From 1967 to 1970, he was a critic and editorial journalist for the journal Theater heute (Theater Today). Between 1970 and 1975, he worked as a dramaturgical assistant to Peter Stein at the West Berlin Schaubühne am Halleschen Ufer.

After his first attempt as a writer, a Gorky film adaptation, he decided to work as a writer.
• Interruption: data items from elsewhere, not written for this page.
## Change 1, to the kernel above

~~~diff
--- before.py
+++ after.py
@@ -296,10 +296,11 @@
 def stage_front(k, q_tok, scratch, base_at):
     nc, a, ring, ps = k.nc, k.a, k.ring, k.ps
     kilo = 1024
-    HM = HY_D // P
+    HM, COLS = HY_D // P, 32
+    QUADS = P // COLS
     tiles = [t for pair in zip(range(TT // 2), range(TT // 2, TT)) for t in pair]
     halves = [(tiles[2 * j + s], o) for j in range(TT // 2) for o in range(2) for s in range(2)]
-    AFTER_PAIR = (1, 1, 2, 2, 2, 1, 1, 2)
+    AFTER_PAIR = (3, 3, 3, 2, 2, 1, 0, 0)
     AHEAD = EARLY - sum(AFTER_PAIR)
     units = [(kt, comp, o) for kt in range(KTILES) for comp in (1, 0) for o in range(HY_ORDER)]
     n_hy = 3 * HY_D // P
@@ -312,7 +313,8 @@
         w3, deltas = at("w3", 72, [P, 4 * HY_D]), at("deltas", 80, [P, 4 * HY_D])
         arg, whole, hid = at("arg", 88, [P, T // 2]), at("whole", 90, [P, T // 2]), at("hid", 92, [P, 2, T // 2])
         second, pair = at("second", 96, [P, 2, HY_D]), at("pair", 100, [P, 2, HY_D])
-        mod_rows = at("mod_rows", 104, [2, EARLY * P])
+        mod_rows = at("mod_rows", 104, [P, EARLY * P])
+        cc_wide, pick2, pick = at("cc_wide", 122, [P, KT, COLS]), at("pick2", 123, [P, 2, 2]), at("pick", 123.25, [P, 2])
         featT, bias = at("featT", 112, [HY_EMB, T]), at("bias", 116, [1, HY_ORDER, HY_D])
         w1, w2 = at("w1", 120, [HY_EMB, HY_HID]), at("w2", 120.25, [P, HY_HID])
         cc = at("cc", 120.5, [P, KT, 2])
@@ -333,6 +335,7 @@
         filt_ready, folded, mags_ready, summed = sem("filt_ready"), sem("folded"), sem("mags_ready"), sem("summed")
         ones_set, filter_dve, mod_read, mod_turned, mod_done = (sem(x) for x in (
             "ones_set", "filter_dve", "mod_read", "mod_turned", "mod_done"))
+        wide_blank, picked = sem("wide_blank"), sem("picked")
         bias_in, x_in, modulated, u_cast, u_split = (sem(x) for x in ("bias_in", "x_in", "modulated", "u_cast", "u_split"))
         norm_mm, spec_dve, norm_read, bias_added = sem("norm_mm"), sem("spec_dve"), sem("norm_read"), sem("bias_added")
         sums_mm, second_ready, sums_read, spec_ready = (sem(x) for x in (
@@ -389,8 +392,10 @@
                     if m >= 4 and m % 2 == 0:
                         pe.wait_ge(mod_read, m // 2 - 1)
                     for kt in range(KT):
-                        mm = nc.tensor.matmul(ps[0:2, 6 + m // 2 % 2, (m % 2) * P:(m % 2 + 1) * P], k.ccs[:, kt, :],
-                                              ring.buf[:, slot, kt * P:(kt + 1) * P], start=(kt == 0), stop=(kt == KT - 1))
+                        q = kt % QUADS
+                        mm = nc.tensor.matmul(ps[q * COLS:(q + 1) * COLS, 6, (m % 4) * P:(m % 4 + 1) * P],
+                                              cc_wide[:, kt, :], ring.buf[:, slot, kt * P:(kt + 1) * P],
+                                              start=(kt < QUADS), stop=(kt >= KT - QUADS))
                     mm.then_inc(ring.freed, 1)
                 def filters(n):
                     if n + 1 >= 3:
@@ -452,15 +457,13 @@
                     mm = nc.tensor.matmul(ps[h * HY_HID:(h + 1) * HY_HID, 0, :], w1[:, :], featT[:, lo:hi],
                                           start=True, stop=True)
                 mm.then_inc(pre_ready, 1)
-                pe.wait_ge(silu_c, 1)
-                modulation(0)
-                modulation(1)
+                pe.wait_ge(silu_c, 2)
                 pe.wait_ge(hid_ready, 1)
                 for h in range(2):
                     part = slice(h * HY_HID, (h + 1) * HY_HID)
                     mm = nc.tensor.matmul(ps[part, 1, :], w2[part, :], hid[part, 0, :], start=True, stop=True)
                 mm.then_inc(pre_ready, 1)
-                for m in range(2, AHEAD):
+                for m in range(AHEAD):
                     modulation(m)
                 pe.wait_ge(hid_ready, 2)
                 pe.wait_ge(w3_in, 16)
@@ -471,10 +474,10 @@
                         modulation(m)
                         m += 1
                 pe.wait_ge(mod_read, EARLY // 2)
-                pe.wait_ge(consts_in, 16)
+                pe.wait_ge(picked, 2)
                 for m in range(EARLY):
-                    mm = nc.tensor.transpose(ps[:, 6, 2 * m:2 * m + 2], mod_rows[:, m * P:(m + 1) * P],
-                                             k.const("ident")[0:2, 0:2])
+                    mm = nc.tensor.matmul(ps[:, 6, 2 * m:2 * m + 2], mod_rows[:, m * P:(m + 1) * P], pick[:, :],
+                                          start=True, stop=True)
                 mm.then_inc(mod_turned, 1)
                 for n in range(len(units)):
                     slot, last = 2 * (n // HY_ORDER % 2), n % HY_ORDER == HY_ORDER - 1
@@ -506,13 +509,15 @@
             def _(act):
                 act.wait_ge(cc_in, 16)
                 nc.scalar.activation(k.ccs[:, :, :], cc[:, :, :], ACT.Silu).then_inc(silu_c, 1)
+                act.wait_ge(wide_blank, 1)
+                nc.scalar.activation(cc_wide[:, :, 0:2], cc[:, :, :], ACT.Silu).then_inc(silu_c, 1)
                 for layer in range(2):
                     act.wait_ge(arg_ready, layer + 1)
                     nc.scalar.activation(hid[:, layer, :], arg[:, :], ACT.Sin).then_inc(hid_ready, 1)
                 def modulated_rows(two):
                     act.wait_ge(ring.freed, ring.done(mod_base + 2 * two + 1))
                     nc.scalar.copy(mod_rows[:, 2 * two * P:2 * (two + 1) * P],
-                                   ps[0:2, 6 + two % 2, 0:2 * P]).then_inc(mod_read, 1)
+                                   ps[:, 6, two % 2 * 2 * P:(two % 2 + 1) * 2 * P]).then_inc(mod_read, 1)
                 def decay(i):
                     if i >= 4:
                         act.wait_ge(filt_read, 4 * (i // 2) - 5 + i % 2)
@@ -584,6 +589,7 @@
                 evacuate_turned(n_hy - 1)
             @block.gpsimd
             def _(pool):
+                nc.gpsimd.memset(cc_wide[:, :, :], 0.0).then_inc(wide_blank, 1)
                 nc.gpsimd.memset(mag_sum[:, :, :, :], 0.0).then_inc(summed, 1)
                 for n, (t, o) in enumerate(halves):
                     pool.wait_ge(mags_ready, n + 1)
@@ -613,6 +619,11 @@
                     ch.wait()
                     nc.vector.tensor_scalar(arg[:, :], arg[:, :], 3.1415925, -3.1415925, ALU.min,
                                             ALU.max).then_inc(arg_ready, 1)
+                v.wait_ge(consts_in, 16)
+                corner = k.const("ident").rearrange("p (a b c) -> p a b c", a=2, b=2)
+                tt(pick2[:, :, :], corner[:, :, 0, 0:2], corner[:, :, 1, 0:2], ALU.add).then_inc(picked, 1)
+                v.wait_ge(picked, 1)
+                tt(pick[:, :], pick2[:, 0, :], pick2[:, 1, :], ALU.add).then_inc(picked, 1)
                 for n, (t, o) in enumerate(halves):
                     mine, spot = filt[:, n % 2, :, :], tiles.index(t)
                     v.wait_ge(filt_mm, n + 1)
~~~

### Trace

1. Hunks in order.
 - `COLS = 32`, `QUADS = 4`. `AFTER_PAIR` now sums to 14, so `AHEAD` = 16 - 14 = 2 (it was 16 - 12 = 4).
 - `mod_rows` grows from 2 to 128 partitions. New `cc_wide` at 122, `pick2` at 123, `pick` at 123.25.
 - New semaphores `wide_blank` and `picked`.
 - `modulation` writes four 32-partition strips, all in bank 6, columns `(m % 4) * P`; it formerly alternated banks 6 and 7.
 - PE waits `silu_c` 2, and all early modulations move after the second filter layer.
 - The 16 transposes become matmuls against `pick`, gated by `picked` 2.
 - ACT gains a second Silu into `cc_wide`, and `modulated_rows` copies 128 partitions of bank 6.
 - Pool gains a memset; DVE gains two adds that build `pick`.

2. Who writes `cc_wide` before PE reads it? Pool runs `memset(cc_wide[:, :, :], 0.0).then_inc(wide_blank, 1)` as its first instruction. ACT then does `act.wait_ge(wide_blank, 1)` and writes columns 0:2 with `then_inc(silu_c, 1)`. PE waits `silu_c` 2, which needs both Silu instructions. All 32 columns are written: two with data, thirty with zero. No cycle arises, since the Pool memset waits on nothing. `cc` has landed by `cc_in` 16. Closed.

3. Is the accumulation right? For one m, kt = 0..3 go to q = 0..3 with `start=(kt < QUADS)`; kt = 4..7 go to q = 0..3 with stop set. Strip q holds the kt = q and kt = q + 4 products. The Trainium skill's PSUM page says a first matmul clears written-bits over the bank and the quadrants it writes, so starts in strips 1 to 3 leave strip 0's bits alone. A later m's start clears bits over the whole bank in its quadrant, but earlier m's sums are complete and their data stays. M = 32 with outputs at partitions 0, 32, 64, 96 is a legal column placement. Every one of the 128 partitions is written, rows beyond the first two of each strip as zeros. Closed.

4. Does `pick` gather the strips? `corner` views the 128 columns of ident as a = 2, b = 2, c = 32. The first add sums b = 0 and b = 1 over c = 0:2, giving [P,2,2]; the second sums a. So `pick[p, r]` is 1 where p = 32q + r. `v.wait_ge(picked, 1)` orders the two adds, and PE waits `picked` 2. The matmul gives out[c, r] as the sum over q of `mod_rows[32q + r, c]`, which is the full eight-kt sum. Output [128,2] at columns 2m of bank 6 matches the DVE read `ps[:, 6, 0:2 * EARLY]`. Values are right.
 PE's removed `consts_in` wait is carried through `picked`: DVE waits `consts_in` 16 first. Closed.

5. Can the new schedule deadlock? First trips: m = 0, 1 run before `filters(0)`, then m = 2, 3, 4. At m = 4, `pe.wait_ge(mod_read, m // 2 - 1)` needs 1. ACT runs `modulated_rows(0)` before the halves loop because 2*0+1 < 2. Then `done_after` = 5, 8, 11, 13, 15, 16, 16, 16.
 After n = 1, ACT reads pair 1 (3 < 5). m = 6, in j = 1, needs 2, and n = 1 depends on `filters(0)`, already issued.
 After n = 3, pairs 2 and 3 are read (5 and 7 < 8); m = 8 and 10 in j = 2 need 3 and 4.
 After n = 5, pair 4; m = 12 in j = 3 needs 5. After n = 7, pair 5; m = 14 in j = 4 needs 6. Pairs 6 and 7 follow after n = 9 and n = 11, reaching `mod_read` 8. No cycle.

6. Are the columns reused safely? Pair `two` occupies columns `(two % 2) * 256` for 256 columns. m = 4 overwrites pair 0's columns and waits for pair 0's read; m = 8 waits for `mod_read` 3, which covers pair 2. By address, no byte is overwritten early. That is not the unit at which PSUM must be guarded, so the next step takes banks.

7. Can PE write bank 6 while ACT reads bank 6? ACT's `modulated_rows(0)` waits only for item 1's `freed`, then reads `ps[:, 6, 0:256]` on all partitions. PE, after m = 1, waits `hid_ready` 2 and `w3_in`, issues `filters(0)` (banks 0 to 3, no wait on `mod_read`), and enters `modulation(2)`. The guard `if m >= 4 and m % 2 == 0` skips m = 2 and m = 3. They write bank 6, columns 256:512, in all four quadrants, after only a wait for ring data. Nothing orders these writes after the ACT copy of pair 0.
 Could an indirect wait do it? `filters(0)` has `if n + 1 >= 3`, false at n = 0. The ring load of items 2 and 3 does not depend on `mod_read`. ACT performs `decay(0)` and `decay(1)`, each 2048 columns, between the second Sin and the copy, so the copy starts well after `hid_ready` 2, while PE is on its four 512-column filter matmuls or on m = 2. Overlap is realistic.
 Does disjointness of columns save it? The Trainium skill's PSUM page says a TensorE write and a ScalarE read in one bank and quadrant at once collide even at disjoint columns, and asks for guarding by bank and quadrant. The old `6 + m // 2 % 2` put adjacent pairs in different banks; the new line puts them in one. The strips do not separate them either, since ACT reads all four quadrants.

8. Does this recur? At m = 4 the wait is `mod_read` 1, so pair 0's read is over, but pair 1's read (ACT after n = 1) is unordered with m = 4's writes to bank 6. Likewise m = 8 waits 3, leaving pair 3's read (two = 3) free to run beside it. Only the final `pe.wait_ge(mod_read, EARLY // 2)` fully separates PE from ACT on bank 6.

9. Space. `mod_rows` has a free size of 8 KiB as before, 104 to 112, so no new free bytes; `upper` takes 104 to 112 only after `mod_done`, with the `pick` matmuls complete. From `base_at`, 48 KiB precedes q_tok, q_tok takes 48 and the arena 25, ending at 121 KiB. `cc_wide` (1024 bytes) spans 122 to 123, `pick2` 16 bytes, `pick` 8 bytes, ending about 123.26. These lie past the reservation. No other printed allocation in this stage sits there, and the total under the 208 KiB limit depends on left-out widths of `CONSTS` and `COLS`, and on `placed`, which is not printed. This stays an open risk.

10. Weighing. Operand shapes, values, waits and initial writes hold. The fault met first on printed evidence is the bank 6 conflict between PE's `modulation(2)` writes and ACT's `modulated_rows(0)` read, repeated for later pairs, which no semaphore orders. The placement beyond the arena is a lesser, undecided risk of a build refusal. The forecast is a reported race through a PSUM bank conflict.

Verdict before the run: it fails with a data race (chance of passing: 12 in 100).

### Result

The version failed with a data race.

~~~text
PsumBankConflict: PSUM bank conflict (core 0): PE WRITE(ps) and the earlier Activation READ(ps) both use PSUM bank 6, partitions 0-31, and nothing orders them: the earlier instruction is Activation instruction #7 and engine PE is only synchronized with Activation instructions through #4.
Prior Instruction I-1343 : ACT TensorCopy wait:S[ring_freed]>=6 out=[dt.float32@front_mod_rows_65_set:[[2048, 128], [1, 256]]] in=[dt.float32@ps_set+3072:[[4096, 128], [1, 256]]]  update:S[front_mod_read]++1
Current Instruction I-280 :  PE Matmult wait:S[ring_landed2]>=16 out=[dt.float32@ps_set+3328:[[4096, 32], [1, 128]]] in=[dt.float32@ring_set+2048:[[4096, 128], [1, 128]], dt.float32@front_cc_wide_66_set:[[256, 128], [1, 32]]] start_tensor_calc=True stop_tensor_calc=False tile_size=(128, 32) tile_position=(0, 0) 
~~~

Strauss had his first breakthrough as a dramatist with the 1977 Trilogie des Wiedersehens, five years after the publication of his first work. In 1984, he published Der Junge Mann (The Young Man), translated by Roslyn Theobald in 1995.

With a 1993 Der Spiegel essay, Anschwellender Bocksgesang ("Swelling He-Goat Song") a critical examination of modern civilisation, he triggered a major political controversy as his conservative politics was anathema to many.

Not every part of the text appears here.